Contributed by Edward Wu
In a recent decision from the case of In re: Semcrude, L.P., the Bankruptcy Court for the District of Delaware explored the outer-limits of a bankruptcy court’s jurisdiction under 28 U.S.C. §§ 157 and 1334 and held, as matter of first impression, that a bankruptcy court cannot utilize supplemental jurisdiction under 28 U.S.C. § 1367 as a jurisdictional basis to adjudicate a proceeding.

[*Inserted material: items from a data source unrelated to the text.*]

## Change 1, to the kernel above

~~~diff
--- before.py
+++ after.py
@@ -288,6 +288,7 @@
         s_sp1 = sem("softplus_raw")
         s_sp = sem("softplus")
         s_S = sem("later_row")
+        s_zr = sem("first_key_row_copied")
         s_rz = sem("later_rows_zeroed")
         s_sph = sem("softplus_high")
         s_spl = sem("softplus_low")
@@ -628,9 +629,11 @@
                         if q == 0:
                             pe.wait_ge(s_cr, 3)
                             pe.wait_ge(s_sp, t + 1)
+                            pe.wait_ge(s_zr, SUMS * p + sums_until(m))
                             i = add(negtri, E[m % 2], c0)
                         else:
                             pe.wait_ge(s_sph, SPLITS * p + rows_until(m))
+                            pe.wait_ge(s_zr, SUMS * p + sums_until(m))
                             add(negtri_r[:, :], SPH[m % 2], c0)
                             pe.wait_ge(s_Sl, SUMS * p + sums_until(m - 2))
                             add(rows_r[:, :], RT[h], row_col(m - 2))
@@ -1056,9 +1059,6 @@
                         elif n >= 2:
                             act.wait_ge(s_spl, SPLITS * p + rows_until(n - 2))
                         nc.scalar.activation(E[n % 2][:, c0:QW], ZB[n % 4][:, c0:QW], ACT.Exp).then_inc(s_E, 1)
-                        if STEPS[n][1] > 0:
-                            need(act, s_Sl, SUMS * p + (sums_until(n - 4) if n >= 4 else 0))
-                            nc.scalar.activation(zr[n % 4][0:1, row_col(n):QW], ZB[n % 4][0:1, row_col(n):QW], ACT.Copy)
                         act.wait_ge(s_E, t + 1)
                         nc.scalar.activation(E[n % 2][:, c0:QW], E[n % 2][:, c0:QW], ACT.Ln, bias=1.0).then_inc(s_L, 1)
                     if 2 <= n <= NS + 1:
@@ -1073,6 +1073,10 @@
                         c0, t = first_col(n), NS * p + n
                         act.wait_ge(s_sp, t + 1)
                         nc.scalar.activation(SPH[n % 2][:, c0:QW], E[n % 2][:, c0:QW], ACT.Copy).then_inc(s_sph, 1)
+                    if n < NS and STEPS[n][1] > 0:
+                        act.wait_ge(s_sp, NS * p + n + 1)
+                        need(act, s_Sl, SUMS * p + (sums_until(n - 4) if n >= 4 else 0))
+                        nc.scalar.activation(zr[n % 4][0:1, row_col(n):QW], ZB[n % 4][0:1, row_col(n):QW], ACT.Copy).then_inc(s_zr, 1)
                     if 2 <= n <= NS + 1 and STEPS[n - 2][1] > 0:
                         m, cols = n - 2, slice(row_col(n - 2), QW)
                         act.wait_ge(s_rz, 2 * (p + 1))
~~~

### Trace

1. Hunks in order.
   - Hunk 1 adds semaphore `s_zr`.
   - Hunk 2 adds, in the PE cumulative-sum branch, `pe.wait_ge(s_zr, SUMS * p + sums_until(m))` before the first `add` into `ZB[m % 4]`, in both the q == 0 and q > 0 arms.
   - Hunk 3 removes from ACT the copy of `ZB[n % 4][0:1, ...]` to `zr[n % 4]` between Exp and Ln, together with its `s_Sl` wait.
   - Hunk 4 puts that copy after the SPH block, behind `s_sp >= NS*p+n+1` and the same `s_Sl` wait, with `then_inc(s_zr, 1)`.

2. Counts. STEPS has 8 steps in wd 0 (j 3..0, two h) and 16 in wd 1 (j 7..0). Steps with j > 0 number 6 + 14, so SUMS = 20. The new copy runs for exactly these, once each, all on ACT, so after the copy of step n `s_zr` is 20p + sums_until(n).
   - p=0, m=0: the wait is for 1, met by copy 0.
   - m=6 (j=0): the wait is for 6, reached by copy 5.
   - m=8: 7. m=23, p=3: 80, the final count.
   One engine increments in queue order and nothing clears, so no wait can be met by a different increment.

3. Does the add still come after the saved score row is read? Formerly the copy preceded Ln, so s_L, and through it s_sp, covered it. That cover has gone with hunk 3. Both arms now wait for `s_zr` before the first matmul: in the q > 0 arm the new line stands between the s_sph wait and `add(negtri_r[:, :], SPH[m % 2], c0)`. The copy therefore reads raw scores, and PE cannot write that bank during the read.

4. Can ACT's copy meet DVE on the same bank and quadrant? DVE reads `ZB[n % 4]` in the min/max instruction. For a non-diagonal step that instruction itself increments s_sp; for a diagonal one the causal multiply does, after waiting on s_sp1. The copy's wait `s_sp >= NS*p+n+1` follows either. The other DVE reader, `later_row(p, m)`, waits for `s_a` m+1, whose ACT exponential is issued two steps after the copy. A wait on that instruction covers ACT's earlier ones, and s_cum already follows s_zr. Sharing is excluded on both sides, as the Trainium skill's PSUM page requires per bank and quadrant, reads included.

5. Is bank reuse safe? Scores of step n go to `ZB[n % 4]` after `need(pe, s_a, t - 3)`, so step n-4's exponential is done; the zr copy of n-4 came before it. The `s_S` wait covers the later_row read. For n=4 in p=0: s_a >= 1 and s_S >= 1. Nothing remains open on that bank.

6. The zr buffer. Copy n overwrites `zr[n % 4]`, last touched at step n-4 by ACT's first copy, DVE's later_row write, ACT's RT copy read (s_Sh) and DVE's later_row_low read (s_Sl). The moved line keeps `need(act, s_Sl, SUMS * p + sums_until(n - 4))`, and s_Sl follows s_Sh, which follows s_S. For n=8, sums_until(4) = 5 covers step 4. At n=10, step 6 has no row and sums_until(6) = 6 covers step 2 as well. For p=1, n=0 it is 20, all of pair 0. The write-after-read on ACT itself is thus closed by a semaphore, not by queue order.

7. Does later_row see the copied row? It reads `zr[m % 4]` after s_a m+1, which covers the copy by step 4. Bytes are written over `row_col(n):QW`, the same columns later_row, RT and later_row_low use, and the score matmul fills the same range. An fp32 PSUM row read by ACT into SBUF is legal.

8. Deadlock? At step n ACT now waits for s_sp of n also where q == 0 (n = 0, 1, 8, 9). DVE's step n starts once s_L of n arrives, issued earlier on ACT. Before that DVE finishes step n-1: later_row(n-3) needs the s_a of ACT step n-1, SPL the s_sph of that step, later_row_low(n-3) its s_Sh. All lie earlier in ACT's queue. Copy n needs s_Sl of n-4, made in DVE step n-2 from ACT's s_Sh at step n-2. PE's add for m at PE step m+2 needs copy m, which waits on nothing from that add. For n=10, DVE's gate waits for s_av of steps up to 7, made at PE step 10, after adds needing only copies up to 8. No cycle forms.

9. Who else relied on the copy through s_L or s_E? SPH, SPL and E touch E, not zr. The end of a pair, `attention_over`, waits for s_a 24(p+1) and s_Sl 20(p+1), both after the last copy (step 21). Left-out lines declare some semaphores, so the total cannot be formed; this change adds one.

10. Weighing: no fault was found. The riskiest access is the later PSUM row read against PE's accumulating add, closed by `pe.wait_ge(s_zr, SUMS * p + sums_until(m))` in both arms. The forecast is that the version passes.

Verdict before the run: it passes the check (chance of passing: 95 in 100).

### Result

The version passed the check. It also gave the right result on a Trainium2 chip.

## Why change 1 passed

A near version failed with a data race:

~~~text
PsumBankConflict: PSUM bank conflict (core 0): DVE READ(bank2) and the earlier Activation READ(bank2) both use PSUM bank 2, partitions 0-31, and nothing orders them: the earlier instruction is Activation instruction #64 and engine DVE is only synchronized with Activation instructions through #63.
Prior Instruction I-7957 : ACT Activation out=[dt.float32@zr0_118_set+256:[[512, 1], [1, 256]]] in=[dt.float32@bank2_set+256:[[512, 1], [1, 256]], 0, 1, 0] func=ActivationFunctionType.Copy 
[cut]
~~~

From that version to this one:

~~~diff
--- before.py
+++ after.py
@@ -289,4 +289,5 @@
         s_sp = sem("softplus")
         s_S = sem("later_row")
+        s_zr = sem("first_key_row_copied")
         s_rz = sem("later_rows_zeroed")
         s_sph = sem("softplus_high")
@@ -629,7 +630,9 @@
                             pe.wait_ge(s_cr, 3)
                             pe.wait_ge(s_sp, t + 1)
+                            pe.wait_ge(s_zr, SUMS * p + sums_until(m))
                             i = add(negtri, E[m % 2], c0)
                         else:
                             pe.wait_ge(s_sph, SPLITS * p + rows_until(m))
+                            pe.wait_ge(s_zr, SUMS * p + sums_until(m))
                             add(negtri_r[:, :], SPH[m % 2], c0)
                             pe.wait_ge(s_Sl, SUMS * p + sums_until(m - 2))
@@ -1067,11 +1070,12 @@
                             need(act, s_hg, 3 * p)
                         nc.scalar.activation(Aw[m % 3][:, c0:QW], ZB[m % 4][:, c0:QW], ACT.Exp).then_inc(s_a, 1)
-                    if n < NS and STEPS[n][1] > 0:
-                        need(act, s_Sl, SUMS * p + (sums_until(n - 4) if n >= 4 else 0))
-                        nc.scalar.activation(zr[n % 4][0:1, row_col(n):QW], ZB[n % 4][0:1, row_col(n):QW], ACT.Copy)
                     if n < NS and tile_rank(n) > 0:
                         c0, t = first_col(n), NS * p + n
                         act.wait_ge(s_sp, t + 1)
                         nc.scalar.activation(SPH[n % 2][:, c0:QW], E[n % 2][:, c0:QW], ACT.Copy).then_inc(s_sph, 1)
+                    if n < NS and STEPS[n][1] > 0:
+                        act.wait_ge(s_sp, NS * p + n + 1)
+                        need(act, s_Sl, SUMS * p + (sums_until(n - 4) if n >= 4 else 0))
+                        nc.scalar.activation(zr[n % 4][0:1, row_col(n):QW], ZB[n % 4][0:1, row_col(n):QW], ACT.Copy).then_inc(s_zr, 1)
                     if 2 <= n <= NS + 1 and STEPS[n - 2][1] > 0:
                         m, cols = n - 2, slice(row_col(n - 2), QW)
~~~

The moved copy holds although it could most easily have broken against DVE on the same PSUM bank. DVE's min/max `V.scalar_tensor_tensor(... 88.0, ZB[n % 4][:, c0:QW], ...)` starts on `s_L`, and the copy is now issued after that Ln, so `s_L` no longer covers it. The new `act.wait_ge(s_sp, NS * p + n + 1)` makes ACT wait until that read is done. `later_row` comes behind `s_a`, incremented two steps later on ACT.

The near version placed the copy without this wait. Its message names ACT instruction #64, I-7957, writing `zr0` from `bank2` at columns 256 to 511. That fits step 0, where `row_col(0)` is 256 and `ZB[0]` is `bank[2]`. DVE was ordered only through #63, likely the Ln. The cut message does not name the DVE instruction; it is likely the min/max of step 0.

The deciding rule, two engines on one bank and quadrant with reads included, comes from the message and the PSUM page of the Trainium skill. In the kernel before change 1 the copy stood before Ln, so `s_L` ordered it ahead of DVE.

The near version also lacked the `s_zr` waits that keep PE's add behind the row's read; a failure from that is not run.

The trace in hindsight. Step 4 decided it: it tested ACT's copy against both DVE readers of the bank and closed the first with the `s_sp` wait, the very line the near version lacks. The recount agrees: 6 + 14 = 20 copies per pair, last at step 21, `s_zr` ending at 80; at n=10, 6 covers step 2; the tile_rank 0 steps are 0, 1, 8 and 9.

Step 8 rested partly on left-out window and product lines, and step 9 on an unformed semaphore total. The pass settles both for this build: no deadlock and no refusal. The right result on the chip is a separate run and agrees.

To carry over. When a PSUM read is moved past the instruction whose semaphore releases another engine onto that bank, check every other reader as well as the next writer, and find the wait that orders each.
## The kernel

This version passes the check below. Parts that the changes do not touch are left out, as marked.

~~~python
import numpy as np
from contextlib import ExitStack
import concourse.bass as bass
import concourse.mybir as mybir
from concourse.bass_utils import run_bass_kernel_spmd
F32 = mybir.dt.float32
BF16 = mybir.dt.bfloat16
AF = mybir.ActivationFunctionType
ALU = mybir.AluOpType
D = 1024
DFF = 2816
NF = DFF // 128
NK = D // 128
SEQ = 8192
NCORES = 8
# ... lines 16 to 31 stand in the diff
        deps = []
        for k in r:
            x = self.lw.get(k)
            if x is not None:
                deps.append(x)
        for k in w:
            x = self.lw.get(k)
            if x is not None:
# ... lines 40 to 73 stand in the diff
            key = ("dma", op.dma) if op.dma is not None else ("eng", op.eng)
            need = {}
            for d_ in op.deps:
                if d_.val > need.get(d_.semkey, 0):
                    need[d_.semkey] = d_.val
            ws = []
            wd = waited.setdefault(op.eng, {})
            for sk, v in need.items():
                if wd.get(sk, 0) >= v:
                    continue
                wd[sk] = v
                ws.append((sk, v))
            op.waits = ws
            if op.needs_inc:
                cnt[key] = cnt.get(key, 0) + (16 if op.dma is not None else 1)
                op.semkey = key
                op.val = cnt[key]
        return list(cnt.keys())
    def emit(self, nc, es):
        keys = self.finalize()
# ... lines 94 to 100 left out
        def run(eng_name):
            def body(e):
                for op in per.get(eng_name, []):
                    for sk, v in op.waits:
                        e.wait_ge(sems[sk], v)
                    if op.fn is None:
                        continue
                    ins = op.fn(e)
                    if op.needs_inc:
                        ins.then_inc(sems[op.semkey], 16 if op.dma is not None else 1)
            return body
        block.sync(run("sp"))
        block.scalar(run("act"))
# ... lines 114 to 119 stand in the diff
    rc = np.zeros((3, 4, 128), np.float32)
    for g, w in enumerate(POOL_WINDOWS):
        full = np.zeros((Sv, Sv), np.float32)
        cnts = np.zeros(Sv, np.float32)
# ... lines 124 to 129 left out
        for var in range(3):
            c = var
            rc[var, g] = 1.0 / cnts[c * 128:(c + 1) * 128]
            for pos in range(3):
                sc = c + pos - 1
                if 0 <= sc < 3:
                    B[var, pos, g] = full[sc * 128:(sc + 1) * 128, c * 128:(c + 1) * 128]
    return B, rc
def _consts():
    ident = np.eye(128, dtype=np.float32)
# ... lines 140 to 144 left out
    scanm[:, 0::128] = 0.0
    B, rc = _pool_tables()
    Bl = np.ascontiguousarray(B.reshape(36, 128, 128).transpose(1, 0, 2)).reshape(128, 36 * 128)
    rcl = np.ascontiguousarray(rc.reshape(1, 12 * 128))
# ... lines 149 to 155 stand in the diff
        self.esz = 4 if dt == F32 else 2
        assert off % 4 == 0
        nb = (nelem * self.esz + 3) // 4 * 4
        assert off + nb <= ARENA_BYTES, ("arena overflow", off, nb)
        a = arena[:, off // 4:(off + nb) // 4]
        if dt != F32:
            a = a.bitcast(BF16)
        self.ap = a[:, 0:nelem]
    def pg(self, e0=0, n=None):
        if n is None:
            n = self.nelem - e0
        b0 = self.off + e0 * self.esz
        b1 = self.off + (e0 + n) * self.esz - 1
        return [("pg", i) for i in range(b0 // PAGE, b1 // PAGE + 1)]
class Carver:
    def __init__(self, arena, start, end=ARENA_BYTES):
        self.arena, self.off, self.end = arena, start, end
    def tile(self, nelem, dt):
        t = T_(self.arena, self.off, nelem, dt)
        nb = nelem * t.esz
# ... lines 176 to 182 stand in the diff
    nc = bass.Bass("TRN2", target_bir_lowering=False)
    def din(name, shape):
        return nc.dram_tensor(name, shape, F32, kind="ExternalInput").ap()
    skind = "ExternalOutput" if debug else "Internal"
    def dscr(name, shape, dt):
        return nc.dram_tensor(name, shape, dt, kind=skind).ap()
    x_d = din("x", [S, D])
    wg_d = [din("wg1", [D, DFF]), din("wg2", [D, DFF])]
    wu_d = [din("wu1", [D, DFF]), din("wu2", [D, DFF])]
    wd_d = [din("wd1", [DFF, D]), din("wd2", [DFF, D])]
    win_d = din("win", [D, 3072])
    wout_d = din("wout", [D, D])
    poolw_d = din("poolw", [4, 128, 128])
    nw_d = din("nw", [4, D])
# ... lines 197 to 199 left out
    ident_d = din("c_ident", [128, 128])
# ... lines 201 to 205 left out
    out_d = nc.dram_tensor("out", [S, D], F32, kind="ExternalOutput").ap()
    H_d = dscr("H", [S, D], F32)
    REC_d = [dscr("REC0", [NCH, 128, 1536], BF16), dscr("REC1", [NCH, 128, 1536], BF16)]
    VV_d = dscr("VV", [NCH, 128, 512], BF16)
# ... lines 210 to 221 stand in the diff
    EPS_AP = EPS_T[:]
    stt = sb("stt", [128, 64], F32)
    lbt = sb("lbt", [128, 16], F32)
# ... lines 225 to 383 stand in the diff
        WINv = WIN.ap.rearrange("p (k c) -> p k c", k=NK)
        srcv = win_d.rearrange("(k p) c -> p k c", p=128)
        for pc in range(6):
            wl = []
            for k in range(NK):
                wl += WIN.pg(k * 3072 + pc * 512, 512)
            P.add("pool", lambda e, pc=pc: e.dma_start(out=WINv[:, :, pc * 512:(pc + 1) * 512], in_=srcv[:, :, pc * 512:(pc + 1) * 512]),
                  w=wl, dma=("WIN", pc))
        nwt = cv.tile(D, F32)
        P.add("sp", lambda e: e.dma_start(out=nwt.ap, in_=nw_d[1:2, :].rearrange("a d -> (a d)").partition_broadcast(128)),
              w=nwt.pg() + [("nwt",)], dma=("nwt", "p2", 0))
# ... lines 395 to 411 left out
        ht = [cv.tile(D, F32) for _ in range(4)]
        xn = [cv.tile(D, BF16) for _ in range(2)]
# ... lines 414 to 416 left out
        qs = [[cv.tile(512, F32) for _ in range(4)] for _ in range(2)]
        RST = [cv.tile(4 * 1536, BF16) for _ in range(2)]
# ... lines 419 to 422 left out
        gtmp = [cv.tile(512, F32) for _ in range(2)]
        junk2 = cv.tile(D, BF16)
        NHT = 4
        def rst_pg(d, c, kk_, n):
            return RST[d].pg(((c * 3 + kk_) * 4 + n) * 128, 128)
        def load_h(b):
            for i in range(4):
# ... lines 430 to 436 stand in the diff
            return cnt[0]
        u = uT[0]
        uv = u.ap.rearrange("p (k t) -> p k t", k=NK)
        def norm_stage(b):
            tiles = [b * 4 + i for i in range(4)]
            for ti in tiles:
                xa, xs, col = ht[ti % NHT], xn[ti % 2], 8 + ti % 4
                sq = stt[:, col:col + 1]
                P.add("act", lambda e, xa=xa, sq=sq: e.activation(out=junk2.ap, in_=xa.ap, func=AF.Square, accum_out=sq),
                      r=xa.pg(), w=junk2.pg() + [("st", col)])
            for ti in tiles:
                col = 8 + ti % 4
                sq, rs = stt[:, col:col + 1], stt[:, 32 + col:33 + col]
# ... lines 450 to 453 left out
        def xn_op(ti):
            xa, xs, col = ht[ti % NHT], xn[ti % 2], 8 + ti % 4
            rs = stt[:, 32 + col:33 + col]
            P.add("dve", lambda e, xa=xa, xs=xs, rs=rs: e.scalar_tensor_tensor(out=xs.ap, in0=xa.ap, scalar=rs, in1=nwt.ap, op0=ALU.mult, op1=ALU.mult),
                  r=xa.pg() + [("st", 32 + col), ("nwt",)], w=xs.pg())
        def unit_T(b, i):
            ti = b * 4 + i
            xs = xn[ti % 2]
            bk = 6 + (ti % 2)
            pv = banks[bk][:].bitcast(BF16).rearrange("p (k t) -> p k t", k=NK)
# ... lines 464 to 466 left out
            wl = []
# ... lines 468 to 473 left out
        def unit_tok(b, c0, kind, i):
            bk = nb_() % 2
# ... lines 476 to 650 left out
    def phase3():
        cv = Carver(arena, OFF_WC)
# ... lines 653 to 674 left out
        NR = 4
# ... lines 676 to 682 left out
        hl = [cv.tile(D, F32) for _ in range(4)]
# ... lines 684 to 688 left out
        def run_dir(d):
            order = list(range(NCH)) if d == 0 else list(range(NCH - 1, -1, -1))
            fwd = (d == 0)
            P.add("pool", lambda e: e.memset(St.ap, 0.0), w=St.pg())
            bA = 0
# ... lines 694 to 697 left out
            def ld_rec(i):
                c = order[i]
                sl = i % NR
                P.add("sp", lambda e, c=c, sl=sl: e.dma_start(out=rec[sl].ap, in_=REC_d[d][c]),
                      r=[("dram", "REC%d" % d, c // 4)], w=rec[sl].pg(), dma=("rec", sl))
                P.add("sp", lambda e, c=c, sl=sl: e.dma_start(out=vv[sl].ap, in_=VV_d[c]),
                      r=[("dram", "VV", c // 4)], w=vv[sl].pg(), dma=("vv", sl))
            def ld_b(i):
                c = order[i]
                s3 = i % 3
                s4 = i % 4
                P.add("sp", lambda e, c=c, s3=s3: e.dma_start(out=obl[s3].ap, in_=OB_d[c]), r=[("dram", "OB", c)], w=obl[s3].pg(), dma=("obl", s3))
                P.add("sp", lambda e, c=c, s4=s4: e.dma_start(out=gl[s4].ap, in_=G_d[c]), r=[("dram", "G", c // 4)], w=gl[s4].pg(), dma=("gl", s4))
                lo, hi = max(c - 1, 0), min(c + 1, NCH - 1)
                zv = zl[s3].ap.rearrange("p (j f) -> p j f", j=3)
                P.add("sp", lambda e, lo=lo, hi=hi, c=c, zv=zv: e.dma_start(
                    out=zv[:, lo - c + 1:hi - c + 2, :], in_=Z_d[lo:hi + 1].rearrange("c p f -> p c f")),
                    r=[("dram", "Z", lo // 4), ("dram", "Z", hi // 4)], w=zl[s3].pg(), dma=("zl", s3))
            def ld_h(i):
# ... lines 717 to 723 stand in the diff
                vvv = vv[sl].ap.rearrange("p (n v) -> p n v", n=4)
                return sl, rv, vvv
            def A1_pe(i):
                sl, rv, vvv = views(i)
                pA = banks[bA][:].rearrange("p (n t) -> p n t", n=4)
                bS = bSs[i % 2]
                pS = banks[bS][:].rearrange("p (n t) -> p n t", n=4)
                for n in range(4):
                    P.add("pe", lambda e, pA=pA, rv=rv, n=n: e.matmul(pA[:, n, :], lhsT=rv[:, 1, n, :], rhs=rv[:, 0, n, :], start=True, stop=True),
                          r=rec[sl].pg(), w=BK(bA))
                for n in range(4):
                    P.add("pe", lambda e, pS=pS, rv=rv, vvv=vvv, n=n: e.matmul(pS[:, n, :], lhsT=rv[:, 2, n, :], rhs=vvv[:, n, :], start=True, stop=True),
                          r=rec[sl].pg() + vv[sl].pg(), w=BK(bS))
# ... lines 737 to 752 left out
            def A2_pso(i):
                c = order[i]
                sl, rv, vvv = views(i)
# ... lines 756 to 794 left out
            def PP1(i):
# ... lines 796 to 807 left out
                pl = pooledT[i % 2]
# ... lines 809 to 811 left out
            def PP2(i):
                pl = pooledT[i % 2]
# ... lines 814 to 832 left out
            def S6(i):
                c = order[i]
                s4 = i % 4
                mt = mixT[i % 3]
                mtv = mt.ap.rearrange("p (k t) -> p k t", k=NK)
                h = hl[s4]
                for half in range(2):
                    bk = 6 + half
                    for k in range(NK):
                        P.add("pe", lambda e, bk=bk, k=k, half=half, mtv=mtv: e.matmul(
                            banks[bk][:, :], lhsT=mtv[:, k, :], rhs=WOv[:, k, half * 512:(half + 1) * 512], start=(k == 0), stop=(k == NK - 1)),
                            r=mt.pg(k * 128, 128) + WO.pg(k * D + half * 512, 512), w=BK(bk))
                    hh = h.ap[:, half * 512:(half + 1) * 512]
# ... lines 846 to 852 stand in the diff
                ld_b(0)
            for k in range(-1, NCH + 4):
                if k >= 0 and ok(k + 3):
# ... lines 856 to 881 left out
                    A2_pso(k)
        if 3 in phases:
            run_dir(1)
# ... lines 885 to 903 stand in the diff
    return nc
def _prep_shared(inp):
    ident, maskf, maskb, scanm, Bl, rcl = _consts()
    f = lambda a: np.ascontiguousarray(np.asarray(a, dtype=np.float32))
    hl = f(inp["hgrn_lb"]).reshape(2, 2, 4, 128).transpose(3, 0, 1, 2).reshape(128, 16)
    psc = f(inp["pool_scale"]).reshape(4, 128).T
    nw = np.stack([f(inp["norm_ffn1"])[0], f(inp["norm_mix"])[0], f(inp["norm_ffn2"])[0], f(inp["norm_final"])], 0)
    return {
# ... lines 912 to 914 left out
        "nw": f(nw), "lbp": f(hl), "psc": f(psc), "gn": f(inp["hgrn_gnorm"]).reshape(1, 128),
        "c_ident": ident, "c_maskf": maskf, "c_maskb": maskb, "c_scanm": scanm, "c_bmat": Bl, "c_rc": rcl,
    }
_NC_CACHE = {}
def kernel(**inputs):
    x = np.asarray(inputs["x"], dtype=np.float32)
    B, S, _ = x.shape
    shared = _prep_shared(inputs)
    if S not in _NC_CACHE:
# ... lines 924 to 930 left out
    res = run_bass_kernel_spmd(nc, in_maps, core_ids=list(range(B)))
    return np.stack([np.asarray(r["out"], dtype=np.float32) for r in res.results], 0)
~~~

As explained by Judge Shannon in the Semcrude decision, the power of a bankruptcy court to consider a proceeding is essentially derived from the grant of jurisdiction to the district court pursuant to section 1334 and the procedures set out in section 157.  As such, district courts must themselves have jurisdiction in the first instance, which, pursuant to section 1334, extends to all proceedings (i) arising under the Bankruptcy Code (i.e., where a claim or action is created by the Bankruptcy Code), (ii) arising in a case under the Bankruptcy Code (i.e., a proceeding that could only arise in the context of a bankruptcy case), or (iii) related to a case under the Bankruptcy Code (i.e., proceedings that may conceivably impact the bankruptcy estate).  In turn, bankruptcy courts have jurisdiction to consider any of these three types of proceedings that are referred to them by district courts under section 157.  The first two types of proceedings (“arising under” and “arising in” matters) are called “core proceedings,” which bankruptcy judges may hear and decide by entering final orders and judgments.  The third type (“related to” matters) are “non-core” proceedings, which bankruptcy judges may hear but only propose findings of facts and conclusions of law to a district court, unless the parties all consent to the bankruptcy court’s jurisdiction to enter final judgment.
In Semcrude, certain producers of oil, who sold oil to the debtors but were never paid, brought state law claims in various non-bankruptcy courts against certain down-stream purchasers who obtained the producers’ oil from the debtors.  After the down-stream purchasers were able to transfer the cases to the Delaware bankruptcy court, the producers sought remand, arguing that the bankruptcy court lacked jurisdiction to hear their claims.  Because the producers’ claims were neither created by the Bankruptcy Code nor, by their nature, capable of arising only in a bankruptcy case, Judge Shannon considered whether the proceedings at issue could fall under the “related to” prong of section 1334.  While noting that the debtors’ estates could conceivably be impacted by the producers’ claims because they might cause the down-stream purchasers to assert contribution claims against the debtors, Judge Shannon cited Third Circuit precedent for the proposition that a proceeding comes within the “related to” prong only if it does not require the intervention of an additional lawsuit to affect the debtors.  Judge Shannon therefore found “related to” jurisdiction was lacking with respect to the down-stream purchasers who had not filed a proof of claim against the debtors, and found “related to” jurisdiction present with respect to the down-stream purchasers who had filed a proof of claim asserting a contingent right of contribution.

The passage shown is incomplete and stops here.